Pour terminer avec Naser Oric, après la guerre de Bosnie il a monté une salle de sport à Tuzla. Accusé de crimes de guerres, il a été condamné à deux ans de prison en première instance, et acquitté en appel, bénéficiant de beaucoup de circonstances atténuantes. Il est aujourd'hui considéré comme un héros par les Bosniaques, et comme un fou sanguinaire par les Serbes.

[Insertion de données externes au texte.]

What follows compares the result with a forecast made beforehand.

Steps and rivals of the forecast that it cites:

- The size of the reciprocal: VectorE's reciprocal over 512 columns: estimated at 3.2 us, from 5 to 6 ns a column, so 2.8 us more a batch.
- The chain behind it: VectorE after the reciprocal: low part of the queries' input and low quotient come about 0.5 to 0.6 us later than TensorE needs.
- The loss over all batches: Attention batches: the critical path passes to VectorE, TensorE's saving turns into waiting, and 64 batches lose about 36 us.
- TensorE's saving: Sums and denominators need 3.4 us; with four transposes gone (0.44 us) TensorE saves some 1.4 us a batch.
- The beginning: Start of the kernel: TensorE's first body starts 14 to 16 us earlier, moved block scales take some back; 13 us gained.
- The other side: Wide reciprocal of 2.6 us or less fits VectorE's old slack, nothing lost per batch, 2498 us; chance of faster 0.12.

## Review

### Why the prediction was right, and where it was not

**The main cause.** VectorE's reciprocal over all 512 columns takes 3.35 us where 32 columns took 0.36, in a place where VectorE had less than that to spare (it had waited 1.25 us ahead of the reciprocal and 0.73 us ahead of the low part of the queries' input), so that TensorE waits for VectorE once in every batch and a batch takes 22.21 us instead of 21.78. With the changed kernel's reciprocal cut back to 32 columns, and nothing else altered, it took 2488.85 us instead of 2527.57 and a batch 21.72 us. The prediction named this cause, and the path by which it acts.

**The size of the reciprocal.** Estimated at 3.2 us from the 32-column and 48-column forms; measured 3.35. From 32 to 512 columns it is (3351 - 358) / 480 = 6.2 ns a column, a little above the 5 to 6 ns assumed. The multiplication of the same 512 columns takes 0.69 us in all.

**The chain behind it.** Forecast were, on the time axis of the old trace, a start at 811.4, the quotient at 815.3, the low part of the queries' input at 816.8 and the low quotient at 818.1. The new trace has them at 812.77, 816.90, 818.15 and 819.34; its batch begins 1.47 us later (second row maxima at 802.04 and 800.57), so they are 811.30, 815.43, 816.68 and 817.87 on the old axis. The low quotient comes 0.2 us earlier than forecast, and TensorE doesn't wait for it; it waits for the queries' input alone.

La qualification de génocide

Le TPIY (Tribunal Pénal International pour la Yougoslavie) a qualifié le massacre de Srebrenica de "génocide". Certains ont protesté, jugeant abusive cette qualification. En théorie un génocide est une extermination planifiée et organisée d'une population ethnique. L'extermination des Bosniaques répondait-elle à cette définition ? Le TPIY a jugé que oui, et cette décision a été approuvée en février 2007 par l'ONU.

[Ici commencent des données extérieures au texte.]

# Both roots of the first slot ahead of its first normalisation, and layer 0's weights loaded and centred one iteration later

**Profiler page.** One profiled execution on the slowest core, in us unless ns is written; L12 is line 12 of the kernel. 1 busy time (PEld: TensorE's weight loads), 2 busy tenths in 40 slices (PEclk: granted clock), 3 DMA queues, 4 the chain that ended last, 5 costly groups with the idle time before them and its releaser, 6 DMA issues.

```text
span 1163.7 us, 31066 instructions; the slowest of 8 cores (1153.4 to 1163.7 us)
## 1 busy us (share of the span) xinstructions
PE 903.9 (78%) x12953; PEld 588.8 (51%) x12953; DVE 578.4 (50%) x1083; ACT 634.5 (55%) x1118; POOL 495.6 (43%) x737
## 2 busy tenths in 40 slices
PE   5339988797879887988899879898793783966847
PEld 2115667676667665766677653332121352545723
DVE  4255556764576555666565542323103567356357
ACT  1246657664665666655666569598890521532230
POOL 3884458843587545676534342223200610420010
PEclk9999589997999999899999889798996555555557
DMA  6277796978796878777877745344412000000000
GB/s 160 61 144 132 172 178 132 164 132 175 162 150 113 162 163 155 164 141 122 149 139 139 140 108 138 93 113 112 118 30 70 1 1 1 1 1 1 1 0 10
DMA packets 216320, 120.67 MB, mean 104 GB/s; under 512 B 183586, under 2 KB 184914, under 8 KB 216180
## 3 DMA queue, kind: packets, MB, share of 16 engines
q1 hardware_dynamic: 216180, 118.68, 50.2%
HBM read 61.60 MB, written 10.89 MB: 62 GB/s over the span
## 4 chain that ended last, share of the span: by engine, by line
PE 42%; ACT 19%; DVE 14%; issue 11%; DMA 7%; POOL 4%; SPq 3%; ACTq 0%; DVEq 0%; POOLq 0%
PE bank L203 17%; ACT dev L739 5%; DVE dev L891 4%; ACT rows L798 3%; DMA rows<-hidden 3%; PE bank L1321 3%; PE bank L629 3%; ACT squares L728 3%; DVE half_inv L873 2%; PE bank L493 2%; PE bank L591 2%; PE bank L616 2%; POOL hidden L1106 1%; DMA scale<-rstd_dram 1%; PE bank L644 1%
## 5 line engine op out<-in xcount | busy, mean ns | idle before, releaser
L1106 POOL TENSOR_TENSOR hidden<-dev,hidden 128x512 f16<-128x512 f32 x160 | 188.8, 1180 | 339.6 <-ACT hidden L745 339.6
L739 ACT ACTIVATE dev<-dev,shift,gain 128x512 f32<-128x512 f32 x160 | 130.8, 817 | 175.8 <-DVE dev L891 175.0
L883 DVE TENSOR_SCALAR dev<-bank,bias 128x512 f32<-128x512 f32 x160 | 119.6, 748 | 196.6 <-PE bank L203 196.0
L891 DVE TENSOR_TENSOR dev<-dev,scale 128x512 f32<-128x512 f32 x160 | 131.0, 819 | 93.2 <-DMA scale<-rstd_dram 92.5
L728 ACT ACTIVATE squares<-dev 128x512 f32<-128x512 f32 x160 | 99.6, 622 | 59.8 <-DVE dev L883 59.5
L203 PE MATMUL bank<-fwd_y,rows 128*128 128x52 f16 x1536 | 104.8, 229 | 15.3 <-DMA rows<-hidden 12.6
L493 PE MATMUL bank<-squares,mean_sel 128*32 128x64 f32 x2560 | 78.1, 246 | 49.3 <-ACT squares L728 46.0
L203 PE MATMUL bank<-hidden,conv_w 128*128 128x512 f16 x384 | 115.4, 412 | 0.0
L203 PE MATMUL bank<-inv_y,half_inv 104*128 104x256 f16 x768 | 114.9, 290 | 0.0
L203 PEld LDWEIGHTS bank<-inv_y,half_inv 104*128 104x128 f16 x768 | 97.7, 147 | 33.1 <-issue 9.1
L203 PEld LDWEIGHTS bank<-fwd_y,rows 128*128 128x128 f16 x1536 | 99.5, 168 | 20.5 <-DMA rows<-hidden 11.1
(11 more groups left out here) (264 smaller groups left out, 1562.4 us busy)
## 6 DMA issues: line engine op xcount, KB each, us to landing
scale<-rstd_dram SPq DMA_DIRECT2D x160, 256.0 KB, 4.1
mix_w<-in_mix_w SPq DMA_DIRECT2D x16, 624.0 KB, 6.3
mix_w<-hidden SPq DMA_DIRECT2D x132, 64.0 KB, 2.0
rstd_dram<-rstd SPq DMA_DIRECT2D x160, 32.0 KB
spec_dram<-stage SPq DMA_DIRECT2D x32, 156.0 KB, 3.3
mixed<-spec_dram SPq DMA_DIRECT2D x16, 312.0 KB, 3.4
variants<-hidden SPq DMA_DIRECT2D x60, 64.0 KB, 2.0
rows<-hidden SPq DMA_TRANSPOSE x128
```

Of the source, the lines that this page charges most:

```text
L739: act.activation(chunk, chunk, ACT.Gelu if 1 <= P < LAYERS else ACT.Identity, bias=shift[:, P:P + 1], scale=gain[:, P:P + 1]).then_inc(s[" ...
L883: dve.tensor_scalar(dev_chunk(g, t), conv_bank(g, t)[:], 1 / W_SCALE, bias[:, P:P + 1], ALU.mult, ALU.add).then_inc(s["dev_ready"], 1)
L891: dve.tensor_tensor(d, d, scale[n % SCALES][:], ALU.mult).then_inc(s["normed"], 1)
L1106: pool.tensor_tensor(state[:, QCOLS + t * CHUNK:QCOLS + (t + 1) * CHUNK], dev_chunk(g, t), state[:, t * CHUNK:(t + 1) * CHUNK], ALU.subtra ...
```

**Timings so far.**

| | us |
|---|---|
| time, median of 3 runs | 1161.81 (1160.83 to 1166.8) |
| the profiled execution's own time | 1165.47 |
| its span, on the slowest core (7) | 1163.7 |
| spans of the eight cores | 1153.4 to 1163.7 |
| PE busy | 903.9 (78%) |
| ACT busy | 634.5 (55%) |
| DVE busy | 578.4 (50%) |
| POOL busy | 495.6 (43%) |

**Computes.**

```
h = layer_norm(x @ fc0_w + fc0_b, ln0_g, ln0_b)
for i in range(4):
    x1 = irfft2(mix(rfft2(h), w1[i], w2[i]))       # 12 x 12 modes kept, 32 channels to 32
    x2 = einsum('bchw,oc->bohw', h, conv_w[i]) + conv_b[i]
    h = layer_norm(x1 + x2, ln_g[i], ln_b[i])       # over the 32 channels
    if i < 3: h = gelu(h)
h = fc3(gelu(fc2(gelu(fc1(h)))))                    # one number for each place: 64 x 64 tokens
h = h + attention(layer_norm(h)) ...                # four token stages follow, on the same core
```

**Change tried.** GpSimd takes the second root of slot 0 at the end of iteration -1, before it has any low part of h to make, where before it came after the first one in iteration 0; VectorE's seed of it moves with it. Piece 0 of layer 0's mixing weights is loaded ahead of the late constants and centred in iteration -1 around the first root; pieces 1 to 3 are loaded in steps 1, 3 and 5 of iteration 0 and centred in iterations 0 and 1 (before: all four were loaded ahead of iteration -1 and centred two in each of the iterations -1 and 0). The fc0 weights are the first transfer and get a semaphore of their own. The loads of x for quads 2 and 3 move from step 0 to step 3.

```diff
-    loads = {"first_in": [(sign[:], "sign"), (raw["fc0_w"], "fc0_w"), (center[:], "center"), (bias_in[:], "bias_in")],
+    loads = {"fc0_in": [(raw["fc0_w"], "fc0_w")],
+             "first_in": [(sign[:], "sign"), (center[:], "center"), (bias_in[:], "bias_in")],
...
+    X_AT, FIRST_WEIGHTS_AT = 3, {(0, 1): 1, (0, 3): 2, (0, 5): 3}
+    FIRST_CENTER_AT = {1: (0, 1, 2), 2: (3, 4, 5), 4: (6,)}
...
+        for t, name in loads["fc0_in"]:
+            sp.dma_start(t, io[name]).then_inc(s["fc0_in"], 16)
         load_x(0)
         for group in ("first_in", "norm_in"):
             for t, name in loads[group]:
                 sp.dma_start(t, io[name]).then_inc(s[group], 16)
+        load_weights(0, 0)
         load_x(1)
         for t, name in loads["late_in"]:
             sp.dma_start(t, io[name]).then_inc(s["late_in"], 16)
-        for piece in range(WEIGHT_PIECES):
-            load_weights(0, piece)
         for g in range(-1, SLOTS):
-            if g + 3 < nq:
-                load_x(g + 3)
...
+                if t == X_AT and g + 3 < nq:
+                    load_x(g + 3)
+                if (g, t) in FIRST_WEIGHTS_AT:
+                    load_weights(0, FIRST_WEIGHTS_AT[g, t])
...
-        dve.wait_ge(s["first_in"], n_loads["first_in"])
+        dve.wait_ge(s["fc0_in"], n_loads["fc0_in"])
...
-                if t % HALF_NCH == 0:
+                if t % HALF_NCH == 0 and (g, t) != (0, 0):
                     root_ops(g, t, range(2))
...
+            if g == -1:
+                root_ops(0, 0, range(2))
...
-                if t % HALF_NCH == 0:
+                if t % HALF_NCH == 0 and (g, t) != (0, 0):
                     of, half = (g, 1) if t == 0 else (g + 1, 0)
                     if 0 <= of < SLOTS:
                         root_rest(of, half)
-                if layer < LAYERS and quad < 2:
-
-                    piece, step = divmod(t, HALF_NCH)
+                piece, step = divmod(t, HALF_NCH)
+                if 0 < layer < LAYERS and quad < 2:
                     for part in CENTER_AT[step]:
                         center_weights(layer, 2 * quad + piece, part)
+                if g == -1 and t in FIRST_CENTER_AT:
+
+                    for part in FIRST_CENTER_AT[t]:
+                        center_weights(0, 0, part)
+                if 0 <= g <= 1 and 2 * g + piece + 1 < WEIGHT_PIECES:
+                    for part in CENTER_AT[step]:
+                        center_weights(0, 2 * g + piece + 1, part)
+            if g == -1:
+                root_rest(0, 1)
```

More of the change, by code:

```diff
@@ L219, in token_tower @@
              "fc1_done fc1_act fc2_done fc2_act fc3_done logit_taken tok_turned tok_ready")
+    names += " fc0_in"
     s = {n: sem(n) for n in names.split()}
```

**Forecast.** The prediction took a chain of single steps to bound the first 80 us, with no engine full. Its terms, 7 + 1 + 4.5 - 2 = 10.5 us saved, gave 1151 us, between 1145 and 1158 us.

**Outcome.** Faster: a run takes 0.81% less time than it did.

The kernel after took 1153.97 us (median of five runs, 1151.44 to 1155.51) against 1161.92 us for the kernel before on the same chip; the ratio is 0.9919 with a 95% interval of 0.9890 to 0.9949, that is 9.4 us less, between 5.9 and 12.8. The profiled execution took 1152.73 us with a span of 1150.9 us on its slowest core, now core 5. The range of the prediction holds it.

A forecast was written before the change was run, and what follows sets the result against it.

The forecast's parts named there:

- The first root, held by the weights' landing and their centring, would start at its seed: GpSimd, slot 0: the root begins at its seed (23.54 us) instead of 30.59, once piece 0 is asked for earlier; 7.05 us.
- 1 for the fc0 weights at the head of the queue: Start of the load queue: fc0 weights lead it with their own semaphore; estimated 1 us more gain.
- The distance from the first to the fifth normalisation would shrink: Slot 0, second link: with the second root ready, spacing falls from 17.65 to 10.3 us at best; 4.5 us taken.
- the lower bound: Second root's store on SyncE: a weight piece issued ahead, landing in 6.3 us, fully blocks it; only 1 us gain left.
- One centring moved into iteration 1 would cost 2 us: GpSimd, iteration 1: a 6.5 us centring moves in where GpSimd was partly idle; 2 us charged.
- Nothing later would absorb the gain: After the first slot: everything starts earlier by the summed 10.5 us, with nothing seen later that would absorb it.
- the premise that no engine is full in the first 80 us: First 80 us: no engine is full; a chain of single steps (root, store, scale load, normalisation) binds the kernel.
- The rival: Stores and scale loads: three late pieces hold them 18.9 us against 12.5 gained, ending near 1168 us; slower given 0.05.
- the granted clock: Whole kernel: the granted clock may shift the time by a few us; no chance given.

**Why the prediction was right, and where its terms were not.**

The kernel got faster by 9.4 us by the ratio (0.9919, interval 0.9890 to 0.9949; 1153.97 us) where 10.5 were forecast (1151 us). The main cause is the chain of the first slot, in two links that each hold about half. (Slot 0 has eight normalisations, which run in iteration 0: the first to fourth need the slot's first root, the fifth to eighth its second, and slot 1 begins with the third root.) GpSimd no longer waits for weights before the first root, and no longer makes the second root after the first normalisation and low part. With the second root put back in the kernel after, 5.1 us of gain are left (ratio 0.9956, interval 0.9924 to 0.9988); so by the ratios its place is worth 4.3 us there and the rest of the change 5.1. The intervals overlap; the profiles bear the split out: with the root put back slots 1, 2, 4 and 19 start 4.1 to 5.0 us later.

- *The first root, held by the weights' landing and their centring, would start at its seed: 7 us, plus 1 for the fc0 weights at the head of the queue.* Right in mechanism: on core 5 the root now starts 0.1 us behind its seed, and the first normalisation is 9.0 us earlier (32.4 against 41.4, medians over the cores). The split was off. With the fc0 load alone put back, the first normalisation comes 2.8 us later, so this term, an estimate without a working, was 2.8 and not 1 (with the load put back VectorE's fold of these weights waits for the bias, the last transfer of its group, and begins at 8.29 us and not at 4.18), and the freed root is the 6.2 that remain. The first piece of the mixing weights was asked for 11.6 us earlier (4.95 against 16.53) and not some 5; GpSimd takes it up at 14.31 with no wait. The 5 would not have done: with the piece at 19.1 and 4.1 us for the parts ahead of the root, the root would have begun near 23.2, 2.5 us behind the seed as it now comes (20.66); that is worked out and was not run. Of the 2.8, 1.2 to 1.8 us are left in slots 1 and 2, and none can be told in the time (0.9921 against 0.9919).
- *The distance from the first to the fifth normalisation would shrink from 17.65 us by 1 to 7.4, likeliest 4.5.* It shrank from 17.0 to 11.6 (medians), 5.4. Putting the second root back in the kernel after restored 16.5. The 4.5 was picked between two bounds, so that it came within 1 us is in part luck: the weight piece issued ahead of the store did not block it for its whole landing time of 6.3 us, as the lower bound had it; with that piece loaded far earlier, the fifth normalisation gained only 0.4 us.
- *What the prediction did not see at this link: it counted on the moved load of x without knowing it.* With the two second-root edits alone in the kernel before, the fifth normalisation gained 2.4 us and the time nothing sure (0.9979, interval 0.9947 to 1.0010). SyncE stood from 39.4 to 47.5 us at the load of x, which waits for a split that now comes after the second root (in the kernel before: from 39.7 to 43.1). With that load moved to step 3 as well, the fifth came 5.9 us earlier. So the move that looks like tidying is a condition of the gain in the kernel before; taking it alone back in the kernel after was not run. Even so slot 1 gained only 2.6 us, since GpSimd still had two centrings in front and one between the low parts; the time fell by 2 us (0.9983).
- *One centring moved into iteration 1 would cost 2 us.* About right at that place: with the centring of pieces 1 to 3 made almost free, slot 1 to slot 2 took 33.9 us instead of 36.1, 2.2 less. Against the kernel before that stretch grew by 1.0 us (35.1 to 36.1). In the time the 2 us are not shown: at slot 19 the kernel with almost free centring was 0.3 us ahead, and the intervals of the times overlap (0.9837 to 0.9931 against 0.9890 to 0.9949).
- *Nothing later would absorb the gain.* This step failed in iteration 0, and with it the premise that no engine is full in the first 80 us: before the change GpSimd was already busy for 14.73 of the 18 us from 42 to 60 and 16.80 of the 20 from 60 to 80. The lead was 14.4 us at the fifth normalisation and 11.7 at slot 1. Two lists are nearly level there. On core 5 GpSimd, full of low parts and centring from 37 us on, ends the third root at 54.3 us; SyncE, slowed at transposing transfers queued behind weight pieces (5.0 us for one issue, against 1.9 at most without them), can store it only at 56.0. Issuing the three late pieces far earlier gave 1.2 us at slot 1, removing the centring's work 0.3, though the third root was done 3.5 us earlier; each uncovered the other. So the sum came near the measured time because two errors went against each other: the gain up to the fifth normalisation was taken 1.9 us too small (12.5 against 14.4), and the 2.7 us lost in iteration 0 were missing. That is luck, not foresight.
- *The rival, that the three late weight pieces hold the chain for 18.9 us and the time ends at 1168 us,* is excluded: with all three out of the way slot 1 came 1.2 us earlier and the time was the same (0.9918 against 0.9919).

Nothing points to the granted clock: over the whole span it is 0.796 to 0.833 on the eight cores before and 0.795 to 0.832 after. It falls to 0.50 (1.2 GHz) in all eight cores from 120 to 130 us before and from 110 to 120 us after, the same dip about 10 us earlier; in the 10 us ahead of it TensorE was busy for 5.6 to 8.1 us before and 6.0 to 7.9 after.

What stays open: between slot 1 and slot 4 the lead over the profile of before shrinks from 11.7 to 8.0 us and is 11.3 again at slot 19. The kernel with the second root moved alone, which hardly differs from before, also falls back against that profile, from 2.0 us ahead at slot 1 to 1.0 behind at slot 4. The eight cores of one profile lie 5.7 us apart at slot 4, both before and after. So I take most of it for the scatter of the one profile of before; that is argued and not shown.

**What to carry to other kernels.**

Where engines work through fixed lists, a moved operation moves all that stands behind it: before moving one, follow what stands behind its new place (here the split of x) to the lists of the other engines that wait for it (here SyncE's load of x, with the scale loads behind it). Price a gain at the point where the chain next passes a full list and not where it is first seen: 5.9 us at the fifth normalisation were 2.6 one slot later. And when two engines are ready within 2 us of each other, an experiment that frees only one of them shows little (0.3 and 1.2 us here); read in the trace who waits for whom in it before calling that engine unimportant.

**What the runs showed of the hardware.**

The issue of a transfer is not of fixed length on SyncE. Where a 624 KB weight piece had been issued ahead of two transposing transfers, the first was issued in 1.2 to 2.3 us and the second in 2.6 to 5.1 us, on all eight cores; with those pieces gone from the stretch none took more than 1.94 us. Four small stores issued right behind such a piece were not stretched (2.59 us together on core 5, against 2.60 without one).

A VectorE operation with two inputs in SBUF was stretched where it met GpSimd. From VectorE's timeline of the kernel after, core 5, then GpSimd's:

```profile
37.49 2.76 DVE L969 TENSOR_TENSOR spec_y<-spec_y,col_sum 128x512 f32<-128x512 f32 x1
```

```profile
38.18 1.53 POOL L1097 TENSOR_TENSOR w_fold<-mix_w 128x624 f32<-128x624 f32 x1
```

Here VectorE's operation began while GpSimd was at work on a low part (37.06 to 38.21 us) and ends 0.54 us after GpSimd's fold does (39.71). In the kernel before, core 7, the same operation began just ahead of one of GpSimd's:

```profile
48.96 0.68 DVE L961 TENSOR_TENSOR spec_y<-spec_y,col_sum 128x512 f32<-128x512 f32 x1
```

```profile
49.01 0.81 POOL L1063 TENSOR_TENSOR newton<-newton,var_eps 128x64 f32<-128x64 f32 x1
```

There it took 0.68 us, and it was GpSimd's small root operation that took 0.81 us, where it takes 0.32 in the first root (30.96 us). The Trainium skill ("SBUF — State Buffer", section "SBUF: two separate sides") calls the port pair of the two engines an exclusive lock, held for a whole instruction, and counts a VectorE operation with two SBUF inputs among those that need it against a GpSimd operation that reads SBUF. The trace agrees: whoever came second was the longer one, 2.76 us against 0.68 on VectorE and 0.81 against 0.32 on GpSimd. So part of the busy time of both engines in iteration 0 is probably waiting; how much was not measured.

Srebrenica après la guerre

Après la guerre de Bosnie, Srebrenica s'est repeuplée... uniquement de Serbes dans un premier temps. D'ailleurs Srebrenica se trouvait (et se trouve encore aujourd'hui) sur le territoire de la République serbe de Bosnie, et donc sous contrôle serbe. Mais depuis quelques années, des familles bosniaques sont revenues à Srebrenica, car on reste malgré tout attaché à sa terre natale, même après un tel cauchemar, même après un génocide. Depuis quelques temps, ces familles font pression pour que la ville passe sous l'autorité de la Fédération croato-musulmane (et donc soit exclue de la République serbe). Des manifestations de soutien ont été organisées à Sarajevo... affaire à suivre.
Responsabilité de l'ONU

Dans la base militaire de Potocari, les Tchetniks ont séparé les familles bosniaques sous les yeux des Casques bleus hollandais. Ces derniers n'ont rien fait pour les arrêter, sachant pourtant pertinemment quel sort tragique attendait les hommes... L'Association des Mères de Srebrenica a porté plainte contre l'ONU et contre le gouvernement hollandais, pour avoir failli dans leur mission de protection de la population... et non assistance à personnes en danger, en quelque sorte. L'ONU a fait valoir son immunité. Mais le plus stupéfiant... c'est que la plainte a été effectivement retenue.C'est la première fois dans l'histoire que l'ONU se retrouve sur le banc des accusés. Ceci est très récent, c'était cette semaine, le 28 novembre 2007... affaire à suivre également.